# binomial expansion question - don't know what is being asked?

• Jan 7th 2011, 04:17 AM
angypangy
binomial expansion question - don't know what is being asked?
Hi

I have this question:
(i) show that (2 + x)^4 = 16 + 32x + 24x^2 + 8x^3 + x^4 for all x.

for all x? What does that mean?

(ii) Find the values of x for which (2 + x)^4 = 16 + 16x + x^4

??

Angus
• Jan 7th 2011, 04:27 AM
Prove It
i) For all $\displaystyle \displaystyle x$ means it's true no matter what the value of $\displaystyle \displaystyle x$ is Just perform the binomial expansion.

ii) Expand $\displaystyle \displaystyle (2+x)^4$ which you should have done for part i) and then set it equal to $\displaystyle \displaystyle 16+16x+x^4$ and solve.
• Jan 7th 2011, 04:32 AM
Plato
Quote:

Originally Posted by angypangy
(i) show that (2 + x)^4 = 16 + 32x + 24x^2 + 8x^3 + x^4 for all x.
for all x? What does that mean?

(ii) Find the values of x for which (2 + x)^4 = 16 + 16x + x^4

We know $\displaystyle \left( {a + b} \right)^4 = \sum\limits_{k = 0}^4 {\binom{4}{k}a^{4 - k} b^k }$.
So for the first part let $\displaystyle a=2~\&~b=x.$

For part two solve $\displaystyle 16x+24x^2+8x^2=0$.
• Jan 7th 2011, 04:48 AM
grgrsanjay
i think this is the equation for second one

x(x^2 + 3x +2) = 0

the values of x are 0, -1 ,-2
• Jan 7th 2011, 07:02 AM
angypangy
Hi

I am still a little confused with this question. I can see how to get factors 0, -1 and -2. But if I use them in (2 + x)^4 - ie 2+ -2 = 0 - 0^4 = 0 - not 16 + 16x + x^4

Angus
• Jan 7th 2011, 07:18 AM
e^(i*pi)
$\displaystyle (2+x)^4 = x^4+8 x^3+24 x^2+32 x+16$

x^4+8 x^3+24 x^2+32 x+16 = x^4+16x+16[/tex]

$\displaystyle x^4$ and $\displaystyle 16$ cancel and when you take 16x from both sides you get

$\displaystyle 8x^3+24x^2+16x = 0$

You can factor out $\displaystyle 8x$ from this equation to give $\displaystyle 8x(x^2+3x+2) = 8x(x+2)(x+1) = 0$

edit: You have to sub in 0, -1 and 2 on the RHS too

For example using 0

$\displaystyle (2+0)^4 = 16+16(0)+(0)^4 \implies 16=16$ and so $\displaystyle x=0$ is a solution
• Jan 7th 2011, 07:22 AM
Quote:

Originally Posted by angypangy
Hi

I am still a little confused with this question.
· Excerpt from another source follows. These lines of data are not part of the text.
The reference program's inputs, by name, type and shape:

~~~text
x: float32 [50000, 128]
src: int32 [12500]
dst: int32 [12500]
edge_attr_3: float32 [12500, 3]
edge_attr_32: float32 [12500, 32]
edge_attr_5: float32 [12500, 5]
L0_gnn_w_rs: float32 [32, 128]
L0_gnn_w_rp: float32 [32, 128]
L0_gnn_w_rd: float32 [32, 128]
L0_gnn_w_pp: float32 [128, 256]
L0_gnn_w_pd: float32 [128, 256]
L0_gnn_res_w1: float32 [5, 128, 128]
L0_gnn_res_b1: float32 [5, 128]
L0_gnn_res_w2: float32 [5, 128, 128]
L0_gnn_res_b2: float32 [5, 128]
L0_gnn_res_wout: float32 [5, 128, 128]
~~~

I can see how to get factors 0, -1 and -2. But if I use them in (2 + x)^4 - ie 2+ -2 = 0 - 0^4 = 0 - not 16 + 16x + x^4

$\displaystyle (2+x)^4=x^4+8x^3+24x^2+32x+16$
$\displaystyle (2+x)^4=x^4+16x+16\Rightarrow\ \left(x^4+8x^3+24x^2+32x+16\right)-\left(x^4+16x+16\right)=0$
$\displaystyle \Rightarrow\ 8x^3+24x^2+16x=0\Rightarrow\ x^3+3x^2+2x=0$
You can only verify that $\displaystyle x=0,\;-1,\;-2$ cause the equation $\displaystyle x^3+3x^2+2x$ to be zero.